*** Block opens ***
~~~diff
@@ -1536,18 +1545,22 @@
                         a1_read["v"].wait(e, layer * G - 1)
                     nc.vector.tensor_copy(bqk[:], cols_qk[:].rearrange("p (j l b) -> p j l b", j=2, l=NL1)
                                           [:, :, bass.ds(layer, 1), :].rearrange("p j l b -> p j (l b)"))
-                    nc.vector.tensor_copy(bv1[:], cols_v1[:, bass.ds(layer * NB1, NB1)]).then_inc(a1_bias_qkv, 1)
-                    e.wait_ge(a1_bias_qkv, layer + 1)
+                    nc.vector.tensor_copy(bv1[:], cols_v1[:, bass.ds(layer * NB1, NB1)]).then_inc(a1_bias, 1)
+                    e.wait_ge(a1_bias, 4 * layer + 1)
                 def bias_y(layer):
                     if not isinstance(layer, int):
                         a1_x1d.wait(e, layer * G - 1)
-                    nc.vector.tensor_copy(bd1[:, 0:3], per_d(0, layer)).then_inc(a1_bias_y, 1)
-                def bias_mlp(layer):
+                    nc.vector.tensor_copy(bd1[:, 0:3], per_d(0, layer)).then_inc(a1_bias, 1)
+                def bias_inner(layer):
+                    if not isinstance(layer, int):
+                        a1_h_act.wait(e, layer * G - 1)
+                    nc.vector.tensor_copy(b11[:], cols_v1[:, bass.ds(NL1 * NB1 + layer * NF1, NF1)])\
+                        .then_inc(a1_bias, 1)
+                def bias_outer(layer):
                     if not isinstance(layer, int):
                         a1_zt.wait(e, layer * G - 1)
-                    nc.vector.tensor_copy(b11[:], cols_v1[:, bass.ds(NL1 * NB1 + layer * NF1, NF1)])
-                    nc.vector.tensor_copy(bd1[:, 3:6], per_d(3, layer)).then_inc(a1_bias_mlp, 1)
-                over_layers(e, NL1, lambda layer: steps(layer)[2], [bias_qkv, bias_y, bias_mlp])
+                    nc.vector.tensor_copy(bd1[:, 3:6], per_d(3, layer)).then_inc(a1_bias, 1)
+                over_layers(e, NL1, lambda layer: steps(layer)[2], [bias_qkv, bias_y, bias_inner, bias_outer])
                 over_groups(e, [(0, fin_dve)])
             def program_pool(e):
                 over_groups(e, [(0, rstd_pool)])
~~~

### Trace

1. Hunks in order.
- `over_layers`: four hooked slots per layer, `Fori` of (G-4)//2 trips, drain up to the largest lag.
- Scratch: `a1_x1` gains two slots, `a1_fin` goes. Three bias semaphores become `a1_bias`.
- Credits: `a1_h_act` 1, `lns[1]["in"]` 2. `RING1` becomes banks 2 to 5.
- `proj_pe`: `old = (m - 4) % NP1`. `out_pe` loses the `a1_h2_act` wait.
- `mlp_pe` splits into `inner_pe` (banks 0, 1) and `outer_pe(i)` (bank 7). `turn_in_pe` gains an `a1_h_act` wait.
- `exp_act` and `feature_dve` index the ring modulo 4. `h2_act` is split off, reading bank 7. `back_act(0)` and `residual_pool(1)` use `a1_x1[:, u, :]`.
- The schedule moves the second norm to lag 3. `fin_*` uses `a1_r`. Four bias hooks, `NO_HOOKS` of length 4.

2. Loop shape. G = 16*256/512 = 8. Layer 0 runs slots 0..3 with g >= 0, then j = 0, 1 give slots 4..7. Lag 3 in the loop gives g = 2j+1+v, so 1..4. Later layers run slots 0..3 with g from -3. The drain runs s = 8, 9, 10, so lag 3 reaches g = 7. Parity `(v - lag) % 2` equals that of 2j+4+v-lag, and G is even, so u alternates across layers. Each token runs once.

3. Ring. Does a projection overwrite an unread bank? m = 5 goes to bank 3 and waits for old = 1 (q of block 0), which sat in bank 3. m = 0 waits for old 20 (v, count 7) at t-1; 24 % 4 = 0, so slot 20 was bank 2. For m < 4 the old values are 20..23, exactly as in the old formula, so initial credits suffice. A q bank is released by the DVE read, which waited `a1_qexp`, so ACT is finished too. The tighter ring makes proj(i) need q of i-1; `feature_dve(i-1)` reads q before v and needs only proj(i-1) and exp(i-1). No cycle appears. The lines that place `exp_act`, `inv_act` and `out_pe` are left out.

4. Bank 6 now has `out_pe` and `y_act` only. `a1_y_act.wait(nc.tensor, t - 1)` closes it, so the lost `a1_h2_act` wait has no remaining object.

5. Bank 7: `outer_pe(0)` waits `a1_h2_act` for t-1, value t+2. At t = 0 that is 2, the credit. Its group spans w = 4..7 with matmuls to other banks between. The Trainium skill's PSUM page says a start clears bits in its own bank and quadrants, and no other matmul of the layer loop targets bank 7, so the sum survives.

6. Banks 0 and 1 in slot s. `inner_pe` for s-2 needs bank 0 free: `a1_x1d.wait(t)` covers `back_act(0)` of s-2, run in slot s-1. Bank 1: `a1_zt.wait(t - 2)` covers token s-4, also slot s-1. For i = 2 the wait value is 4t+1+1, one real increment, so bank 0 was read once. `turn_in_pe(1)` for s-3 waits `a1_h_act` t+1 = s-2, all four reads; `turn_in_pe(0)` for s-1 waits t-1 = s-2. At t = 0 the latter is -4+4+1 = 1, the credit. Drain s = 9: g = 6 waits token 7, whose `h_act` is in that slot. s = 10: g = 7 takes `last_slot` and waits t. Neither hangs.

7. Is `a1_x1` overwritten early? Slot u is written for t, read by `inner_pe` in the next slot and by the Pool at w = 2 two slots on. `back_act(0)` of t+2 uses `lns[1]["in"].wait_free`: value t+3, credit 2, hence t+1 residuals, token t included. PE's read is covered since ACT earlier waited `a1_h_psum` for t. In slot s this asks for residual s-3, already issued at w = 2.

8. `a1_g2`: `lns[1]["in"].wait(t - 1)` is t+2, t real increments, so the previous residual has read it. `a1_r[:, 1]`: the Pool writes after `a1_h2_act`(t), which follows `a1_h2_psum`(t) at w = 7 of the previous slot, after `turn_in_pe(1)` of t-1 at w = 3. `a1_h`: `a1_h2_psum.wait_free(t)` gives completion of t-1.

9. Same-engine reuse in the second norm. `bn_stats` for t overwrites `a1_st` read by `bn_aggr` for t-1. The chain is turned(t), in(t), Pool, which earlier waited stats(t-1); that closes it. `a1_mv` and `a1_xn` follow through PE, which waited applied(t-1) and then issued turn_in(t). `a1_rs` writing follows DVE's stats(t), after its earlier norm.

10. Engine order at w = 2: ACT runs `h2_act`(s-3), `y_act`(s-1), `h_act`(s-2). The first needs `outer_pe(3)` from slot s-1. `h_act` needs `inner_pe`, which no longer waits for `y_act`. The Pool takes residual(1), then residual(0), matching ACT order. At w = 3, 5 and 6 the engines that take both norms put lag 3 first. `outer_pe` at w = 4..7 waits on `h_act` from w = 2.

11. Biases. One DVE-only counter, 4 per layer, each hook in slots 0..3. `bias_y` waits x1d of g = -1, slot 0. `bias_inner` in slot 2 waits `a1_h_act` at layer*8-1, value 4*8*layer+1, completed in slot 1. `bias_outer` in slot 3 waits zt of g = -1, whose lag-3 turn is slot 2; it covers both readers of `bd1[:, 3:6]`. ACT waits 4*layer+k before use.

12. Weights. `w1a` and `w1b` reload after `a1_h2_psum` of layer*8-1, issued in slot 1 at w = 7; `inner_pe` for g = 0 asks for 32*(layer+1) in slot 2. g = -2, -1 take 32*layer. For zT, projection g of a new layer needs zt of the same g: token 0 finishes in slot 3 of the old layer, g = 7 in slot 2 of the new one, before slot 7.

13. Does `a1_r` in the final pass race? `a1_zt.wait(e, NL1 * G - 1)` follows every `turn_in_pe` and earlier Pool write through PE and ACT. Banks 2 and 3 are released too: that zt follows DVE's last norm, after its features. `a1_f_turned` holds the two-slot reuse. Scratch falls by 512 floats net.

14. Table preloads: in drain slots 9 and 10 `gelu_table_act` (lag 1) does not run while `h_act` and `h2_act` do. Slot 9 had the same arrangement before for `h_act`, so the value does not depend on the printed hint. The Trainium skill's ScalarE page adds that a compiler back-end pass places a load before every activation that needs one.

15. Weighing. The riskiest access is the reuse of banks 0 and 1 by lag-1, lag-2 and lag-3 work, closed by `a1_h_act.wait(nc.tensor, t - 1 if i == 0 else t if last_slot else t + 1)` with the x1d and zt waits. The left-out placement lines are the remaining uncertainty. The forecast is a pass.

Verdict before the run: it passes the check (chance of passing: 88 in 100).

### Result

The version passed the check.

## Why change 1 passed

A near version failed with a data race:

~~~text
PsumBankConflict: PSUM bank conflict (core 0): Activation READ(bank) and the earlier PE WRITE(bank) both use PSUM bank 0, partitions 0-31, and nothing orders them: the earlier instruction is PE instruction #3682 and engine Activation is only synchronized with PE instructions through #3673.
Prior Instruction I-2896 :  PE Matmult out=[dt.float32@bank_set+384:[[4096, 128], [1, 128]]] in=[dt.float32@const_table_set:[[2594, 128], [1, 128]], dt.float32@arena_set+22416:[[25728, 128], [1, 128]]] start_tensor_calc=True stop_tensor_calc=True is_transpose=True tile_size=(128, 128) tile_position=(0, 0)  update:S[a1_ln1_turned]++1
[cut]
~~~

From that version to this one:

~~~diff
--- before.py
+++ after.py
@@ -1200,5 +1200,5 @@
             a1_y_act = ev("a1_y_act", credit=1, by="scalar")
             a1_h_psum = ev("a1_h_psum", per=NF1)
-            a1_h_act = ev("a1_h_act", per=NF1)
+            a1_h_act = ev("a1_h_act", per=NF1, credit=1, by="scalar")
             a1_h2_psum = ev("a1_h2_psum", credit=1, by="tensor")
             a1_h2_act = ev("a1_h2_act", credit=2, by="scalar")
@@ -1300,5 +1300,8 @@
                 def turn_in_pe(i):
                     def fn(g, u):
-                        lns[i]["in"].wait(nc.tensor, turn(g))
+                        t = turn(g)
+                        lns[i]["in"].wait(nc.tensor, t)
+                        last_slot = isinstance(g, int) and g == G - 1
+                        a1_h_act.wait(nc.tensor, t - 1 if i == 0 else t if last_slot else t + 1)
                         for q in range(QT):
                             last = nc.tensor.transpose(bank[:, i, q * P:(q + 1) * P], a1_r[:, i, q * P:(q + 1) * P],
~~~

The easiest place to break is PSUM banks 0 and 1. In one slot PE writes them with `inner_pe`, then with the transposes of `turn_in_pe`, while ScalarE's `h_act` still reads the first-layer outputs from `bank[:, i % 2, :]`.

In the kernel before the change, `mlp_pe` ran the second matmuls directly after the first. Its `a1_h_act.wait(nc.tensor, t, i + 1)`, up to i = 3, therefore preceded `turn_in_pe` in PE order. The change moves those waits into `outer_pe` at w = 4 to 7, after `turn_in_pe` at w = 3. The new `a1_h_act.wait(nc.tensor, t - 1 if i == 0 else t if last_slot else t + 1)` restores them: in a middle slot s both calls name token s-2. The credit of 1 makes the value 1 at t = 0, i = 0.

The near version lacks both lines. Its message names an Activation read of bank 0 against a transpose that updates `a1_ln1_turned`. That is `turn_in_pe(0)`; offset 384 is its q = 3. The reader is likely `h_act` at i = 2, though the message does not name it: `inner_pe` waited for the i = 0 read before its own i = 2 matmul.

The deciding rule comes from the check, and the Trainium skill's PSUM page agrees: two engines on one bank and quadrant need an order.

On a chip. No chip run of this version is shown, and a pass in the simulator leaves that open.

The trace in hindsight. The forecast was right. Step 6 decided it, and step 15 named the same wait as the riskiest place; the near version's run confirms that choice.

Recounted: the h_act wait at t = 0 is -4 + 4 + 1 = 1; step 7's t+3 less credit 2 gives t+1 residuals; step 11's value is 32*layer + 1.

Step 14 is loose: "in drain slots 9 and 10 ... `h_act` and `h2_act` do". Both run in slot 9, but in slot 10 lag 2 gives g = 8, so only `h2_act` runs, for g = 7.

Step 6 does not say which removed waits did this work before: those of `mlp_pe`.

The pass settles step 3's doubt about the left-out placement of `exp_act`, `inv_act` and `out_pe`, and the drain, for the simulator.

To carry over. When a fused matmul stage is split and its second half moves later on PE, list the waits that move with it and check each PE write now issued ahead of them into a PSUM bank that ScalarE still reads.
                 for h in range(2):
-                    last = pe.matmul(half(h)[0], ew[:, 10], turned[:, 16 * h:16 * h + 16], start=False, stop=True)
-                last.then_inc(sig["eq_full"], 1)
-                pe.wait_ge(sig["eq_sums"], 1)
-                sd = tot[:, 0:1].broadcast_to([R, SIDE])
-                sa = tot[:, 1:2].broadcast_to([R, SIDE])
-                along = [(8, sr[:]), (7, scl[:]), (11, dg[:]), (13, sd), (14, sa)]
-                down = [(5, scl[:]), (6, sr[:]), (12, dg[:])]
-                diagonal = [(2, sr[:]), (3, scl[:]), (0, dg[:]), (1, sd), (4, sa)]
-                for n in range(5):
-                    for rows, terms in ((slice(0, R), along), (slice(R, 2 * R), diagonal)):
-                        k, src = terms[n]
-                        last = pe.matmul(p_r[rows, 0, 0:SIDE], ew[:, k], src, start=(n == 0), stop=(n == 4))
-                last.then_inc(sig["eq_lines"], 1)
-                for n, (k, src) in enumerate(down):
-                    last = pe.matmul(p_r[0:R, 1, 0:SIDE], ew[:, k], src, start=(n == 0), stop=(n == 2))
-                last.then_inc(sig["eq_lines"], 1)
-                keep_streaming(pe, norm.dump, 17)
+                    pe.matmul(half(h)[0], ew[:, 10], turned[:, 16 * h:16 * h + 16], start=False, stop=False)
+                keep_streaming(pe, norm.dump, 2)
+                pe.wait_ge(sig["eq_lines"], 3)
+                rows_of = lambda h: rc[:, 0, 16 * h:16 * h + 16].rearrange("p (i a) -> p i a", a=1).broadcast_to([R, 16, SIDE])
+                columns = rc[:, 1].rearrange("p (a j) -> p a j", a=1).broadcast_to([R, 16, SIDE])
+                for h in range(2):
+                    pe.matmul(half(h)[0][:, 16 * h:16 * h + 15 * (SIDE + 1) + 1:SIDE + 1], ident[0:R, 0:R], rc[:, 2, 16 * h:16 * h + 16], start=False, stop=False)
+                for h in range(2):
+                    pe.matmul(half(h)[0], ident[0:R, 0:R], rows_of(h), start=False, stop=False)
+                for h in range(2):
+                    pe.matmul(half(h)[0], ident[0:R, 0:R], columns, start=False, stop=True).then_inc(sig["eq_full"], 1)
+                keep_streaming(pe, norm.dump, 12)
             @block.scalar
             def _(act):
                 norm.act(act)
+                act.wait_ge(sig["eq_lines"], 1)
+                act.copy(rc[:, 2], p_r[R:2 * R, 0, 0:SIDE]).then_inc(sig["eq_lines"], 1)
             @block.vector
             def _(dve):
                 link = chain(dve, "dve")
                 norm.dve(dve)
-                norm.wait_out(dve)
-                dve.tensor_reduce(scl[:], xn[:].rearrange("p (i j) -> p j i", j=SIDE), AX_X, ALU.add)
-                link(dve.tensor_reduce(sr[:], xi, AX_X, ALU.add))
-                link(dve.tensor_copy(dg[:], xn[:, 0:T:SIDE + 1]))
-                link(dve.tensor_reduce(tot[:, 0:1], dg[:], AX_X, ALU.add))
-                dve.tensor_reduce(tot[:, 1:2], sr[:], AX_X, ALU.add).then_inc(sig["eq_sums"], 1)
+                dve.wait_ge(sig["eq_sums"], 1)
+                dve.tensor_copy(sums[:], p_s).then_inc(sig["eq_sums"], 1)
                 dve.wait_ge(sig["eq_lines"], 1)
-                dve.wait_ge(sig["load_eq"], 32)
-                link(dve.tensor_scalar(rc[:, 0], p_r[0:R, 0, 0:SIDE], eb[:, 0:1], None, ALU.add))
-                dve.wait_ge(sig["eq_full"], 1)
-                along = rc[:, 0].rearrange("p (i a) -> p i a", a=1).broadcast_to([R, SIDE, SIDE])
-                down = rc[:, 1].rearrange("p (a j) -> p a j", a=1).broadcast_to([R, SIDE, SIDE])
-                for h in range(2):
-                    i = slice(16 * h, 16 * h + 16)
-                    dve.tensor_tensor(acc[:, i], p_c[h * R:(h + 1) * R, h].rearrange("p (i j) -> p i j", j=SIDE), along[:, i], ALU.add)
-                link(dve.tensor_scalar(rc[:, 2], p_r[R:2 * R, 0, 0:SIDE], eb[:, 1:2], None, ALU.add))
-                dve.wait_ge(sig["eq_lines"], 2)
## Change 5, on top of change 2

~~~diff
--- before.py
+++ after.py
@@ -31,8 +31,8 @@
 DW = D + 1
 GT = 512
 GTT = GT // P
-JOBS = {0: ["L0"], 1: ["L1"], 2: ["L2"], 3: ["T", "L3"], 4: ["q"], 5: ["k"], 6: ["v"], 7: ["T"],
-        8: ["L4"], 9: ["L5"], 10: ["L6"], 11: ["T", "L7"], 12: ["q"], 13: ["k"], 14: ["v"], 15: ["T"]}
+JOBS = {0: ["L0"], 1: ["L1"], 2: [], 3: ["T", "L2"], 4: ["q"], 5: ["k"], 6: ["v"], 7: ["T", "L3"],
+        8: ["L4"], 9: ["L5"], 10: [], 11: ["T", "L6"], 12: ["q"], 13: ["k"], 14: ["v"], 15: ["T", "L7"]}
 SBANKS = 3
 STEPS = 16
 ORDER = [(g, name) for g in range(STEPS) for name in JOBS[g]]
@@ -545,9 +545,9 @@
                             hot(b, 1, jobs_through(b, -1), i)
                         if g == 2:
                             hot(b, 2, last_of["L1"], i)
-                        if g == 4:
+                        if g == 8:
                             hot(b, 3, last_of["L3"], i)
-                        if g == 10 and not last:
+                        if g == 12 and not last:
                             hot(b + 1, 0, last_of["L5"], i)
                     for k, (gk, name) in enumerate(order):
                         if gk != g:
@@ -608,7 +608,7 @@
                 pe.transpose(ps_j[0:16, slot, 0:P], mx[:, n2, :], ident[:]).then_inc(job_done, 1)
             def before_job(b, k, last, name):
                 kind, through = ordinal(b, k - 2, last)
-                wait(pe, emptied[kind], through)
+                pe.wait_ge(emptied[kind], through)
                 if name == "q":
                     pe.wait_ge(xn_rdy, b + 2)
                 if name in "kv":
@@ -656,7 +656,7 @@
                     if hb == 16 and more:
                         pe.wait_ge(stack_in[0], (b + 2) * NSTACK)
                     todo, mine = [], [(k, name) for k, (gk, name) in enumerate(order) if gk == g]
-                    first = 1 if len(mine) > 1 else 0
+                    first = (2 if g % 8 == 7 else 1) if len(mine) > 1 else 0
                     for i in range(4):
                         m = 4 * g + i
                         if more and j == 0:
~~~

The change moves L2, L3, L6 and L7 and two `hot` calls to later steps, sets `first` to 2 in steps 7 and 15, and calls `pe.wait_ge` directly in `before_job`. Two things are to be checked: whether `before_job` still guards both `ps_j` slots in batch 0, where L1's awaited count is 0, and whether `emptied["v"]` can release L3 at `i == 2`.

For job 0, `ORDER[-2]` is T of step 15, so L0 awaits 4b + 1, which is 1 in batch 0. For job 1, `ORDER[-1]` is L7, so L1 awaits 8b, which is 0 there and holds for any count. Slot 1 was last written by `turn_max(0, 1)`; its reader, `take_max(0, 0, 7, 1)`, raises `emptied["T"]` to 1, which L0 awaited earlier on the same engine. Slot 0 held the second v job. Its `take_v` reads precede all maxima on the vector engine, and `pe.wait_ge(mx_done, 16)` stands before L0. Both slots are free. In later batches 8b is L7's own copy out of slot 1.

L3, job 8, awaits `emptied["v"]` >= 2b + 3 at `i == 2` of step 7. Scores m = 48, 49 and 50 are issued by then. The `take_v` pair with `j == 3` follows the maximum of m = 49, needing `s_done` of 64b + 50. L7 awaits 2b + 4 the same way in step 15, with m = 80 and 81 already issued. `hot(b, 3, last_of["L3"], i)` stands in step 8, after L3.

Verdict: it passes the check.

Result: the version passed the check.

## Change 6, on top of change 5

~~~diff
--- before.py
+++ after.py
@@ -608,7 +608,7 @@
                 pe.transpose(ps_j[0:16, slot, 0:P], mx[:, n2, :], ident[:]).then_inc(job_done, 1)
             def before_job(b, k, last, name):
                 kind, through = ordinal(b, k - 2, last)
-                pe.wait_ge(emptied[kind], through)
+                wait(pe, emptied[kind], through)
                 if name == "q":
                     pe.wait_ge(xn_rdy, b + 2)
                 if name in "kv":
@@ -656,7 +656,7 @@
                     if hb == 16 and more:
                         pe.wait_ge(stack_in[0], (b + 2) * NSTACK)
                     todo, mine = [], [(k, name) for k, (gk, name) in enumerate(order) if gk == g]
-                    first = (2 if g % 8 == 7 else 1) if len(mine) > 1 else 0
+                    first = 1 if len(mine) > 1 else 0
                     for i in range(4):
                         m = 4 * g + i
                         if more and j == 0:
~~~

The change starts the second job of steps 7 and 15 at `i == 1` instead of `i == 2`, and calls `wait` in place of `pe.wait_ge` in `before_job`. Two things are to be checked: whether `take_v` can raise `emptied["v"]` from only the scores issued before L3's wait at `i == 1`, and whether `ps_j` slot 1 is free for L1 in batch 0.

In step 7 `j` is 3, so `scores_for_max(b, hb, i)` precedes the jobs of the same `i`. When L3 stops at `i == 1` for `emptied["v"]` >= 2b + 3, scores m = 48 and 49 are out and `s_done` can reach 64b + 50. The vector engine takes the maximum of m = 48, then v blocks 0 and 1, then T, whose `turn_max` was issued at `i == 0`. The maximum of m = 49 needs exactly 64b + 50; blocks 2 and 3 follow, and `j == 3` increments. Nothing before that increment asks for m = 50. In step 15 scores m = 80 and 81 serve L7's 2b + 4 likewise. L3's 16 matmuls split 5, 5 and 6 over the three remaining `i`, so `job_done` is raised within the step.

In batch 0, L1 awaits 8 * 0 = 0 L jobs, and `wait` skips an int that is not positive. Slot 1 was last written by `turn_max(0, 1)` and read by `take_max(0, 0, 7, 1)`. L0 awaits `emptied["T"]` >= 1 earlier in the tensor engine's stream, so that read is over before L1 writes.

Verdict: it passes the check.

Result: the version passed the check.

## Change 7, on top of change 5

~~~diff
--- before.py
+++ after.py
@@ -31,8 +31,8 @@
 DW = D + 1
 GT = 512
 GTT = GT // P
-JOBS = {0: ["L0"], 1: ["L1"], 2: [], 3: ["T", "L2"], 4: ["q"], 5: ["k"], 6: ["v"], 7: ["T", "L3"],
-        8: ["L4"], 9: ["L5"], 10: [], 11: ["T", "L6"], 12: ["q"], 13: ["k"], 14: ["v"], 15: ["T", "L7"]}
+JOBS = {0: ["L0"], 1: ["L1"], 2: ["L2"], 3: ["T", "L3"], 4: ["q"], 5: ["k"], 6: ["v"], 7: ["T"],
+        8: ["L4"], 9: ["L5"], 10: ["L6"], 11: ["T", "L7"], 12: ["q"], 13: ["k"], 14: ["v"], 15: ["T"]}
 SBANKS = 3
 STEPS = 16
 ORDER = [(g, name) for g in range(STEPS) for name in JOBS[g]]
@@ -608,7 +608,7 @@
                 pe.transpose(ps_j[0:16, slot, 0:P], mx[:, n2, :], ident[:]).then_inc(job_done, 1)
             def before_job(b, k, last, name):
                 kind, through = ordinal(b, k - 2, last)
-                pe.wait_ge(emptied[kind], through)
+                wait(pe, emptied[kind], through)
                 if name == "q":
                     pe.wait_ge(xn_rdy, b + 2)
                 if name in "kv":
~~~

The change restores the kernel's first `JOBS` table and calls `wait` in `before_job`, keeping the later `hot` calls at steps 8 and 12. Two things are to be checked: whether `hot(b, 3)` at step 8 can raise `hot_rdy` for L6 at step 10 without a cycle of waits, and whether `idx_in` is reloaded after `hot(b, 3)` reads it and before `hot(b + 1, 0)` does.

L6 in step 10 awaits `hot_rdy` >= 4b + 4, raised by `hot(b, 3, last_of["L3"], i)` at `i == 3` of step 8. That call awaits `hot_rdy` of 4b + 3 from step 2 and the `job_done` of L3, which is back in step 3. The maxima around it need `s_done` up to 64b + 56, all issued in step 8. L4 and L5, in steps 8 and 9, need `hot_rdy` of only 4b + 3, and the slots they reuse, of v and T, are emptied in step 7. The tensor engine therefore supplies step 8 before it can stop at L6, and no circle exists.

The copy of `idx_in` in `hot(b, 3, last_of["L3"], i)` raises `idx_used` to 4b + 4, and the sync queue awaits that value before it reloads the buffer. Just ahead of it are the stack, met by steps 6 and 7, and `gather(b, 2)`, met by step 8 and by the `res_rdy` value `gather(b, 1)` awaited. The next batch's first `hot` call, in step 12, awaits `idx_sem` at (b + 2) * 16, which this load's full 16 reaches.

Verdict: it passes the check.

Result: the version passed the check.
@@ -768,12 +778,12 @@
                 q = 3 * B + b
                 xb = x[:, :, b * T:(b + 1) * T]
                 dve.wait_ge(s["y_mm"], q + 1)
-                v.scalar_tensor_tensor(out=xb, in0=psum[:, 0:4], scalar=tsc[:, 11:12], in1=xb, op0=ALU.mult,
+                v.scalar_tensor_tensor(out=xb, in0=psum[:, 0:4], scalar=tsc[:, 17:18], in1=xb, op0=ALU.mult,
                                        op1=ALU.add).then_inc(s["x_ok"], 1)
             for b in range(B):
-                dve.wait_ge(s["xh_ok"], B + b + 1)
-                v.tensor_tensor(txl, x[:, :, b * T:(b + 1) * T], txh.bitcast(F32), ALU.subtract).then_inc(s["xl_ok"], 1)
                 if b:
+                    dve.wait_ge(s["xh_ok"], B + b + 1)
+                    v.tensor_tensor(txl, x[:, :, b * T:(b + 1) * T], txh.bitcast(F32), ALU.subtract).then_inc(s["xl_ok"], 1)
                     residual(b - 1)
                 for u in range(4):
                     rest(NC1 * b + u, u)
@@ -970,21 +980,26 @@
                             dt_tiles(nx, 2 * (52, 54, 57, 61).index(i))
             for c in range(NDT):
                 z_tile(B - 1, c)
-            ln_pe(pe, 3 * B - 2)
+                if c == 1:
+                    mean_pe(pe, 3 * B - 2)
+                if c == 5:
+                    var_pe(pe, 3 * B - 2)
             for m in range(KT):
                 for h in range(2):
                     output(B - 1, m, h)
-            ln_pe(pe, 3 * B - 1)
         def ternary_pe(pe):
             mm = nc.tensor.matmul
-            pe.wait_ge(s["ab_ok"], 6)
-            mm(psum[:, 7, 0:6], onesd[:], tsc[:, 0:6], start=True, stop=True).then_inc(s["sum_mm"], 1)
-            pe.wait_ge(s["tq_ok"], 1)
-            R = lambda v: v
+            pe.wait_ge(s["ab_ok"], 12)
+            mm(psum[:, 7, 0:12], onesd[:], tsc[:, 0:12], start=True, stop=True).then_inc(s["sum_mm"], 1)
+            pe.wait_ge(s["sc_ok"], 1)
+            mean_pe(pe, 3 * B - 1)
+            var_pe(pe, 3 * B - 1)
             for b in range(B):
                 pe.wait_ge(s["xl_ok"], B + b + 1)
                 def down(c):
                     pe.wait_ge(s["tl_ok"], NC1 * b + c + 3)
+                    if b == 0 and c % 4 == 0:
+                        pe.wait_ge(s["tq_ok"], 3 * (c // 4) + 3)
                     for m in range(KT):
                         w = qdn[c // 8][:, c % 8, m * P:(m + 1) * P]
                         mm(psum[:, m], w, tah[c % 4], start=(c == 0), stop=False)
*** Block closes ***
Your task ▸
Select, from the listing, all lines that include the word "once".

Task output ▸
2. Loop shape. G = 16*256/512 = 8. Layer 0 runs slots 0..3 with g >= 0, then j = 0, 1 give slots 4..7. Lag 3 in the loop gives g = 2j+1+v, so 1..4. Later layers run slots 0..3 with g from -3. The drain runs s = 8, 9, 10, so lag 3 reaches g = 7. Parity `(v - lag) % 2` equals that of 2j+4+v-lag, and G is even, so u alternates across layers. Each token runs once.
6. Banks 0 and 1 in slot s. `inner_pe` for s-2 needs bank 0 free: `a1_x1d.wait(t)` covers `back_act(0)` of s-2, run in slot s-1. Bank 1: `a1_zt.wait(t - 2)` covers token s-4, also slot s-1. For i = 2 the wait value is 4t+1+1, one real increment, so bank 0 was read once. `turn_in_pe(1)` for s-3 waits `a1_h_act` t+1 = s-2, all four reads; `turn_in_pe(0)` for s-1 waits t-1 = s-2. At t = 0 the latter is -4+4+1 = 1, the credit. Drain s = 9: g = 6 waits token 7, whose `h_act` is in that slot. s = 10: g = 7 takes `last_slot` and waits t. Neither hangs.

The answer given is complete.